Pacifismo o barbarie
L’inglese distingue tra i termini security, intesa come sicurezza fisica, sensazione di non essere in pericolo, e safety, legata a fattori sociali, economici, politici. Sono concetti collegati. Disagi ed emarginazioni economici e sociali creano l’humus perfetto per il richiamo identitario propagato dall’ISIS: non è la religione, ma la politica, a creare il terrorismo.
Una definizione a-religiosa dello Stato islamico è fondamentale per disinnescare la bomba a orologeria dello scontro tra civiltà: l’ISIS è un soggetto politico fascista in politica interna e neo-imperialista in politica estera, peculiarità assolutamente non coraniche. «Due giorni fa, a Beirut, l'Isis ha ucciso 50 musulmani sciiti e ne ha feriti circa 200. I peshmerga curdi, che da mesi e mesi combattono l'ISIS in solitudine, sono a maggioranza islamica. Sin dalla sua nascita, l'ISIS ha ucciso per lo più altri arabi: sciiti, atei, gay, minoranze religiose»: si può parlare di guerra tra religioni, quando la maggior parte delle vittime delle violenze jihadiste sono musulmane?
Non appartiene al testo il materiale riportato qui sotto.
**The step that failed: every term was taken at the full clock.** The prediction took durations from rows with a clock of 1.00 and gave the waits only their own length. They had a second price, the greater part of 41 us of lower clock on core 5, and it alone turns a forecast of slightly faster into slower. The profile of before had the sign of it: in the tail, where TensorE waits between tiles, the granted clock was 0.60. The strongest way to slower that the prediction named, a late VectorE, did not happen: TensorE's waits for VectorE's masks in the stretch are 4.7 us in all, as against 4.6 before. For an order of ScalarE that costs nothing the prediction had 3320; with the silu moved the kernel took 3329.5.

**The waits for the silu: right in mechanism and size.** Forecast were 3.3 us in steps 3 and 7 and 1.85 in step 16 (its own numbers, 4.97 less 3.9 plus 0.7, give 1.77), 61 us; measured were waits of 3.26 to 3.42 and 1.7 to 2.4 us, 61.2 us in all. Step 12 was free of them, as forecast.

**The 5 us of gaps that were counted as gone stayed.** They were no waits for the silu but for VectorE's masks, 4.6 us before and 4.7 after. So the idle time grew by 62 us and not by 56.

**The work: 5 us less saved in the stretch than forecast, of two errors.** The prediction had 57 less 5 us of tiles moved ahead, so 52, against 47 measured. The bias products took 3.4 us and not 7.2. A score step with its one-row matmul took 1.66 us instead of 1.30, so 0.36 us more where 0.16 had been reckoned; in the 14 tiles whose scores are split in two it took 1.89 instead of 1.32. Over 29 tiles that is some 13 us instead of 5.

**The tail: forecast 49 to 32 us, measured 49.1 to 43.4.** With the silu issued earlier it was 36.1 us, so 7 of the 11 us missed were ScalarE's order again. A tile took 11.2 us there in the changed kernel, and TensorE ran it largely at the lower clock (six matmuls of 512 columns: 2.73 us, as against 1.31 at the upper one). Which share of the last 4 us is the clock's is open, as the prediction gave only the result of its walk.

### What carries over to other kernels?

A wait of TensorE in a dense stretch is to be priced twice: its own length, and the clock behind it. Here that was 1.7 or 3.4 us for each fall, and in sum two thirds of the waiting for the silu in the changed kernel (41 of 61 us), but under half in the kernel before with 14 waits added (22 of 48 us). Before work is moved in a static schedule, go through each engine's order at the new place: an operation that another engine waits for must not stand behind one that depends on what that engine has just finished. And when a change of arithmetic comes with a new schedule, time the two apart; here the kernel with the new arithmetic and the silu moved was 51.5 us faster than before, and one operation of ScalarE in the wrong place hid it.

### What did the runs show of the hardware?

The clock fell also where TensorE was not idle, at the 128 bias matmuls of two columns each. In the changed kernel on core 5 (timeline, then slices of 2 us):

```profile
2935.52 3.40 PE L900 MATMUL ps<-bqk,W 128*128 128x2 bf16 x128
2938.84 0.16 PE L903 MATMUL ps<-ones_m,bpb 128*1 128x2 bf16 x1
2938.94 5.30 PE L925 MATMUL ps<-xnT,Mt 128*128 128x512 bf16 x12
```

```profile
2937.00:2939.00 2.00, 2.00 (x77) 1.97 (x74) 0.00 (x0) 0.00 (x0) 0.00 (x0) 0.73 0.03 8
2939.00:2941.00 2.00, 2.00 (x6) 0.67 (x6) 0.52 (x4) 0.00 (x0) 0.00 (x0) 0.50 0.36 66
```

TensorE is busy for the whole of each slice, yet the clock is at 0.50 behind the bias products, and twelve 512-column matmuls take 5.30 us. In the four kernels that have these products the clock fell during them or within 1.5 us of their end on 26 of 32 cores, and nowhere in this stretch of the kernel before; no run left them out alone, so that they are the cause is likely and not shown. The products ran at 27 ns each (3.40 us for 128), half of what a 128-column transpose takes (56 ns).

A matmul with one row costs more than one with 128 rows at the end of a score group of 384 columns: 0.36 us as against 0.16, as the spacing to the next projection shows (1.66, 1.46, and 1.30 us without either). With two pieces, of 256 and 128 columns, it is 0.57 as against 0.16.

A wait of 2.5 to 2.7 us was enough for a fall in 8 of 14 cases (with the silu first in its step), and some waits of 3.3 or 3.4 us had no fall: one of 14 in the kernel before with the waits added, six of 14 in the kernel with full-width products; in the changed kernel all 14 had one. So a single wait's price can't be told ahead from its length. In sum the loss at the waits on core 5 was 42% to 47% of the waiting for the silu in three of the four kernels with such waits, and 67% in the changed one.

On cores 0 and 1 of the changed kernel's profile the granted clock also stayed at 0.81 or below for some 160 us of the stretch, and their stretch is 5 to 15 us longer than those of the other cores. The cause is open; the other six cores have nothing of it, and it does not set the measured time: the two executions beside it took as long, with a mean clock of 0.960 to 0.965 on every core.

La sicurezza è un concetto necessariamente bidirezionale: non si può blindare una parte del mondo e allo stesso tempo lasciare l’altra nel caos, pretendendo pure di mantenerne il controllo sulle risorse energetiche e finanziarie. Il neo-imperialismo, la retorica della "guerra umanitaria", della "lotta al terrore" iniziata da Bush nel 2001, presentano il conto. Lo spodestamento (riuscito) di Gheddafi in Libia e quello (tentato) di Assad in Siria hanno gettato queste regioni nel caos. Rispondere agli stessi problemi con le stesse soluzioni fallimentari ha l’esito, logicamente ineccepibile, di riproporre gli stessi problemi. Qualsiasi tentativo di analisi accurata, credo, deve partire da questa evidenza.